The senior congressional Democrats who had asked Chief Justice John Roberts for information about the justices’ knowledge of an alleged influence campaign targeting the court made it clear on Tuesday that they were not satisfied with Torrey’s response.

Torrey pushed back at claims made by an evangelical pastor, the Rev. Rob Schenck, published in The New York Times earlier this month. The story claimed there had been an earlier Supreme Court break in a landmark religious freedom case years before last term’s leak of a draft of the Dobbs decision that overturned Roe v. Wade.

“Justice Alito has said that neither he nor Mrs. Alito” told Gayle Wright, a visitor to his home years ago, “about the decision in the Hobby Lobby case or about the authorship of the opinion of the court,” Torrey wrote.

Torrey also said Alito and his wife became acquainted with Wright and her now-deceased husband through their support of the Supreme Court Historical Society, and “they had a casual and purely social relationship.”

“The court never found any effort on Wright’s part to obtain confidential information or influence anything he did in either an official or private capacity,” Torrey wrote.

Wright previously denied Schenk’s claims in an interview with CNN.

The letter was in response to questions from Democratic Sen. Sheldon Whitehouse and Rep. Henry Johnson reached out to Torrey and Roberts for answers last week after the Times story ran.

The congressmen had asked Roberts to “assist our investigation” of the charges, warning that the new allegations suggest “that the orchestrators of this judicial lobbying campaign may have used their access to certain judgments to secure confidential information about pending cases that only deepens our concerns. about the lack of adequate ethical and legal safeguards at the court.”

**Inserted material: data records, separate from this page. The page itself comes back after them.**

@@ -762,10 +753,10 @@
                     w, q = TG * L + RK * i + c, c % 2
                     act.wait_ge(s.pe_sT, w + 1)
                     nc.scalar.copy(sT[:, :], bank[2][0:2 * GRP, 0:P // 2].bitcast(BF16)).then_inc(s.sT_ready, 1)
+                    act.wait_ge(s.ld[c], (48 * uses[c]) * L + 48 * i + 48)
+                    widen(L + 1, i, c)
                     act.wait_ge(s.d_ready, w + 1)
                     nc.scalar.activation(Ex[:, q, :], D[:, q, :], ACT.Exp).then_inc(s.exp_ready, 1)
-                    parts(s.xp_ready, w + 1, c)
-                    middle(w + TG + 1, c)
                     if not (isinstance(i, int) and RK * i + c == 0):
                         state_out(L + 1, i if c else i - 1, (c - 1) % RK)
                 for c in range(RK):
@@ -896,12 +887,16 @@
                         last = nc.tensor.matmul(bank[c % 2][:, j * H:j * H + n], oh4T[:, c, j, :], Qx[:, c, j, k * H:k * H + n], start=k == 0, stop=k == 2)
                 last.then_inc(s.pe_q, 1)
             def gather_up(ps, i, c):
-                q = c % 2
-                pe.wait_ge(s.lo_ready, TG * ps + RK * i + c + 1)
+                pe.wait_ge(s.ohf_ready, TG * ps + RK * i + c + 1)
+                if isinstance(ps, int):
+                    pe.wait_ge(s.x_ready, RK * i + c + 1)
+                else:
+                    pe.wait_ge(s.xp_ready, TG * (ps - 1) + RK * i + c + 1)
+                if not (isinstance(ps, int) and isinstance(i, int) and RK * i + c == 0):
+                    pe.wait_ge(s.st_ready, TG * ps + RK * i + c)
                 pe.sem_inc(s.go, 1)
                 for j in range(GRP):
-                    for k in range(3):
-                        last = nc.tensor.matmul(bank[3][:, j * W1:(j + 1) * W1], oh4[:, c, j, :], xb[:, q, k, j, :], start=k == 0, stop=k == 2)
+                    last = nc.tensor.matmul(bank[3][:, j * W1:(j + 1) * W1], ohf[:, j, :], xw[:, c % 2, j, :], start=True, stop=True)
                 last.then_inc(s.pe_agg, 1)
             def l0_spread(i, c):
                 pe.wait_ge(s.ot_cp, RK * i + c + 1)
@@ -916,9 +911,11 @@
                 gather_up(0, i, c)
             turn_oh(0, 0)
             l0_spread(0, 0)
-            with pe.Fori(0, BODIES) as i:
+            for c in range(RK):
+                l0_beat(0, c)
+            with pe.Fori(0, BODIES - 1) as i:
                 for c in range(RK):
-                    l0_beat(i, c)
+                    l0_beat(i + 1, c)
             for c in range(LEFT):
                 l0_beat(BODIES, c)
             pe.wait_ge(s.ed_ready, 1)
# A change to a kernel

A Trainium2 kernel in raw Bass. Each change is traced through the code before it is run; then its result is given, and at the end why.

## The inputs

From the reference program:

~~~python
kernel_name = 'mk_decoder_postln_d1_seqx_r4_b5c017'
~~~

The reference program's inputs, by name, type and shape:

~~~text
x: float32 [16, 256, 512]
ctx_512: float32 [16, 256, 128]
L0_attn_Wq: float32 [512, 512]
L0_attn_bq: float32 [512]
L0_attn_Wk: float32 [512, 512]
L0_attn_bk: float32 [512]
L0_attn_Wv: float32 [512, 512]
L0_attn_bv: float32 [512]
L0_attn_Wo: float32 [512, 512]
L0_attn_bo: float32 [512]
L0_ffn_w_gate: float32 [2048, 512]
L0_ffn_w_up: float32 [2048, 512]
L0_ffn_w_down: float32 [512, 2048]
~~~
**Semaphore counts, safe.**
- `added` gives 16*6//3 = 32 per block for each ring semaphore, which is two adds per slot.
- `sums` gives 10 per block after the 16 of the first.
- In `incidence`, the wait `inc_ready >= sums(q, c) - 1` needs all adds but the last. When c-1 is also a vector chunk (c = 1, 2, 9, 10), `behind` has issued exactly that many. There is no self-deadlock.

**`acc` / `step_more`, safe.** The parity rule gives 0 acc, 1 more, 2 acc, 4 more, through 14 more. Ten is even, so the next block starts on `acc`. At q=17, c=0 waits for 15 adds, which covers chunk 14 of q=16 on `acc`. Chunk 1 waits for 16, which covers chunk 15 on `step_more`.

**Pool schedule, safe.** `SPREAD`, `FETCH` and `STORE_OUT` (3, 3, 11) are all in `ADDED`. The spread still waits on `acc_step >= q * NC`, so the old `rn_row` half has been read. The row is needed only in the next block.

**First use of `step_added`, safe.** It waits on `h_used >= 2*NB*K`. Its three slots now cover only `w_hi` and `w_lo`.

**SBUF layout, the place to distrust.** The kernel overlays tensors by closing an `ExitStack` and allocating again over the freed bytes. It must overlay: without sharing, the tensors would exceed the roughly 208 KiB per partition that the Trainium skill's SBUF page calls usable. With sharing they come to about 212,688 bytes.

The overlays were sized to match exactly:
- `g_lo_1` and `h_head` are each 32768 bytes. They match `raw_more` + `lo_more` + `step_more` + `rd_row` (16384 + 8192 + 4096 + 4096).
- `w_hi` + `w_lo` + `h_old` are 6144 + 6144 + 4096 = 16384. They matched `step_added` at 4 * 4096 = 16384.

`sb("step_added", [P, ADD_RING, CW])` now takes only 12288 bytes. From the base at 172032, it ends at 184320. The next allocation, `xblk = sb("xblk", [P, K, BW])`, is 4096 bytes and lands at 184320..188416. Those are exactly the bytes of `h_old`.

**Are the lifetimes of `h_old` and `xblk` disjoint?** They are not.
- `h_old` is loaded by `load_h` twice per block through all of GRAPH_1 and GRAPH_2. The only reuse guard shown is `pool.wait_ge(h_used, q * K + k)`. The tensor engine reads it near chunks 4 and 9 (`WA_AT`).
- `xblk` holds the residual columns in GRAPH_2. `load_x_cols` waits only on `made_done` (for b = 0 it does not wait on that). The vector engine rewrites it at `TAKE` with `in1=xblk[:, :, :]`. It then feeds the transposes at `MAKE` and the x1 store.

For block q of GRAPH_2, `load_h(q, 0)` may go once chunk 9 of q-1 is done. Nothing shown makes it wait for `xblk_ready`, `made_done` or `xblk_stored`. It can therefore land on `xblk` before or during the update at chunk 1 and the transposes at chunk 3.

On Tuesday, Whitehouse and Johnson said Torrey’s response “repeated Justice Alito’s denials but didn’t really answer any of our questions.”

Democrats — who chair Senate and House subcommittees overseeing the federal judiciary, respectively — bemoaned the court’s lack of ethical procedures and transparency.

“These many errors of due process are peculiar, coming from the highest court in the land,” they said. “Procedure is the bone structure of justice.”

This story has been updated with additional details.